You can also find her here.

Twitter: @brittlesser  Instagram: @larsenlivlyhood

January Favorite Things

Hooray! I can put up my new calendar today! Never mind that I ordered it in November when Shutterfly was offering a deal for free ones. I love turning the page on a calendar and I like New Year’s Day. While I struggle with changes outside of my control, a new year feels fresh, hopeful, and promising. I get to start over on my attempt to read 20,000 pages in a year and I can dabble in my resolutions like writing a draft of that book inside my head and learning to play the ukulele that I was gifted for Christmas. If you know anyone who teaches this beautiful instrument let me know – so far I’ve got one chord under my belt.

Here are some of my other favorite things this month. Happy New Year! May 2018 bring beautiful things your way.

1. The Little Paris Bookshop: A Novel by Nina George

I read this book over the holidays. Compassionate to grief and a clever application of how books soothe the soul. I highly recommend it to anyone who delights in the power of story.
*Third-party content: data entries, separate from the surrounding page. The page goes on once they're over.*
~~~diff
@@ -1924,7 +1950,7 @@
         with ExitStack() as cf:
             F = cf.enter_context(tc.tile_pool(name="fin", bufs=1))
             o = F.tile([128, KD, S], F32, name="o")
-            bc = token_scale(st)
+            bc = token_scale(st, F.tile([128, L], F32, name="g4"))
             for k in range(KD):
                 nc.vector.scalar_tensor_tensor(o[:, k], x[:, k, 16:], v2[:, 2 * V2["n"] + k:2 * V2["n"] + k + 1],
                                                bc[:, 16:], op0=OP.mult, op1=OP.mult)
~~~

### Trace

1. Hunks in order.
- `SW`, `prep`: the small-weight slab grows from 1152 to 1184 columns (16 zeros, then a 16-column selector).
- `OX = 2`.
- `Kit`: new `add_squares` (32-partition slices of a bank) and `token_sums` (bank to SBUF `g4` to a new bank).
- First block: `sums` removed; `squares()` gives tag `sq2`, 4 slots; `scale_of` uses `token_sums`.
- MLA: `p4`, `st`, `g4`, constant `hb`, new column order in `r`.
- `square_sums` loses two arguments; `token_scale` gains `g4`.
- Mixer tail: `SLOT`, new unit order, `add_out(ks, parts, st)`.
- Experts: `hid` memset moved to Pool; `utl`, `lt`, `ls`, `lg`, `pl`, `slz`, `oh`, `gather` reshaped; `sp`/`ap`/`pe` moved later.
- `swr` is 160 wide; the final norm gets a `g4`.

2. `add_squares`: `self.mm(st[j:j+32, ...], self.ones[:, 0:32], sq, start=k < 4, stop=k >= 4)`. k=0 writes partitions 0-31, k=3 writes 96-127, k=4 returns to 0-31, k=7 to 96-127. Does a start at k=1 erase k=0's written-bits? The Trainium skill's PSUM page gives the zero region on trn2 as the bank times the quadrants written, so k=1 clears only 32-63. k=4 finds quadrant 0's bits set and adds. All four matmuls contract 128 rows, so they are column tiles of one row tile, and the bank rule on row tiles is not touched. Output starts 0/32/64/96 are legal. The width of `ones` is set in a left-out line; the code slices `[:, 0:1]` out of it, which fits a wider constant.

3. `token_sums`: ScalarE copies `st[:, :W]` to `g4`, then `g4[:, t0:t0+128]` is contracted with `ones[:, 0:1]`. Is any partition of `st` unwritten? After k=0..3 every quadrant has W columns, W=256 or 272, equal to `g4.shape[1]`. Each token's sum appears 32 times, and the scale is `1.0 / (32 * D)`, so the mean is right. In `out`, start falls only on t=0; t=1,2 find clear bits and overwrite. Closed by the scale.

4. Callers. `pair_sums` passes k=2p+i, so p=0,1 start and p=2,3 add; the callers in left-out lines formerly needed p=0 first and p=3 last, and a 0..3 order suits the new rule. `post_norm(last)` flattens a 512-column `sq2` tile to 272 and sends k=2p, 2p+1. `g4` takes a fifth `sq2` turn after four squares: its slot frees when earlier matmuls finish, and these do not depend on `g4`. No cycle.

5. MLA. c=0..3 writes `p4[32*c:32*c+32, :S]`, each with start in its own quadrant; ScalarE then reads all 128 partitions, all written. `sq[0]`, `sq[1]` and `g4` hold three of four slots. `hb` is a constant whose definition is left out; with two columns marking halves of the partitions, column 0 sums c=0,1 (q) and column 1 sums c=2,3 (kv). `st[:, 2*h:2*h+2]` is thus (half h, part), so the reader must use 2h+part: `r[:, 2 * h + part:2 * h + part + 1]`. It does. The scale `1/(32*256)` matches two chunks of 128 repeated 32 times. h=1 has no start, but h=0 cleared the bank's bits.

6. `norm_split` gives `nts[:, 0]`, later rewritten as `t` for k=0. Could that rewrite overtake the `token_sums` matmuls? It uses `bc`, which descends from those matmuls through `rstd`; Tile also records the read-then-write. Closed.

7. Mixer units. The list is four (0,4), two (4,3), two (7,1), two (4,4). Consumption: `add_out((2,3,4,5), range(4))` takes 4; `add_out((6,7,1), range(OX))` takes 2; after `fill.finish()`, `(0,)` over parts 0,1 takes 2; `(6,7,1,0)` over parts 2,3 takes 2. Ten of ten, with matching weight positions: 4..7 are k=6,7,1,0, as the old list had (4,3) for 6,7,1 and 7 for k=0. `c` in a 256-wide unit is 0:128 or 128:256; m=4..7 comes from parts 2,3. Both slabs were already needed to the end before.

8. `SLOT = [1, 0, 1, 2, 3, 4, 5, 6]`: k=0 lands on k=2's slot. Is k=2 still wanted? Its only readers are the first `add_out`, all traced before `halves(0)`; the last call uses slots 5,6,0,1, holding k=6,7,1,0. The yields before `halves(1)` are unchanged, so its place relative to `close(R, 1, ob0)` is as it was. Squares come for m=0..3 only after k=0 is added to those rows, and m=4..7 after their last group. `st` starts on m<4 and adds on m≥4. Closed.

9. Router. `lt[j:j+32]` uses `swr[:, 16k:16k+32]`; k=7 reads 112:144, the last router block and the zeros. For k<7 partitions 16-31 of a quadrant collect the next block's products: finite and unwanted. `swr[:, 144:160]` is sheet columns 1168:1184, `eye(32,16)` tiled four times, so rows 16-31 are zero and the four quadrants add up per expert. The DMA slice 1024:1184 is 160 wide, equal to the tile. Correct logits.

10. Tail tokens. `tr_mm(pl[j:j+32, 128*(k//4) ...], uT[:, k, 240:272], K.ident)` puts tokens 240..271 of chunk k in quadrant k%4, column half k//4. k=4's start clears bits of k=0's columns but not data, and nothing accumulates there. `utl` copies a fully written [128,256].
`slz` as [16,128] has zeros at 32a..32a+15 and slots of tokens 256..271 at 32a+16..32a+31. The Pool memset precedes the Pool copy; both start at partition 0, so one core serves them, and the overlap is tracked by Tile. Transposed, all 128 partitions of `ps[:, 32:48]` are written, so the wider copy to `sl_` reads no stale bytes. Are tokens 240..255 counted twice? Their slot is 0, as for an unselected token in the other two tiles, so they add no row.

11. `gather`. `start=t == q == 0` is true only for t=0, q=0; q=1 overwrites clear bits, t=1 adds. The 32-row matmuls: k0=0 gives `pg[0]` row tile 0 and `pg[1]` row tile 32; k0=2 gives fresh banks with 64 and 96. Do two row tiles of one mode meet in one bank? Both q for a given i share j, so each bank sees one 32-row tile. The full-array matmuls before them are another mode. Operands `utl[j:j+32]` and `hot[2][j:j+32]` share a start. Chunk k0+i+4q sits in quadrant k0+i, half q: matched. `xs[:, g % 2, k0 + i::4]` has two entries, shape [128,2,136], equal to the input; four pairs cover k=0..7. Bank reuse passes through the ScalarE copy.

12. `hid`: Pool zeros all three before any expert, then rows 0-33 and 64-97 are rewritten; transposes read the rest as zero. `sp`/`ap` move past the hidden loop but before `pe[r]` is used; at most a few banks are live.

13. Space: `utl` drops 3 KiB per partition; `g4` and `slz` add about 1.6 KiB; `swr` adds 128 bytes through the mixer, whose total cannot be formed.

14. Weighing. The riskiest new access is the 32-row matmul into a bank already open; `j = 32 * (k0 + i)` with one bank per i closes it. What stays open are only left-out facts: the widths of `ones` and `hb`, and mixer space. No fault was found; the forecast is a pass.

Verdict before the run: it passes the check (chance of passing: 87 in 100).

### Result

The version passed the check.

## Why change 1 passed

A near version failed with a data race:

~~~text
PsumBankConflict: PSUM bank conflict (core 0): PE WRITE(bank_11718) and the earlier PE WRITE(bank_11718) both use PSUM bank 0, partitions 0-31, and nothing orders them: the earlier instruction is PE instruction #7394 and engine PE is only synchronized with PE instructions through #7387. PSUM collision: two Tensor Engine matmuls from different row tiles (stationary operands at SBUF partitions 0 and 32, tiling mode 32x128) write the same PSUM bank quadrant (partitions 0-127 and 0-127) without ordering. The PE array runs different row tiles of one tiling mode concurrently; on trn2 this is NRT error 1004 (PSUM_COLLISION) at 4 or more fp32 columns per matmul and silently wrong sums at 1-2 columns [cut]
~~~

2. PG tips Premium Black Tea

I’m turning over a new leaf and trying to cut my vanilla latte habit. This is going to be hard – maybe you can help hold me accountable. I’m switching to tea instead. I’ve been told this is the best there is. Hoping this turns into a new favorite thing.

3. Happy Birthday to Me

My birthday is coming up! I like having a birthday that closely follows Christmas. It gives me something to look forward to after the post-holiday let down. Not sure how I’ll celebrate, but I rest in gratitude for another year around the sun.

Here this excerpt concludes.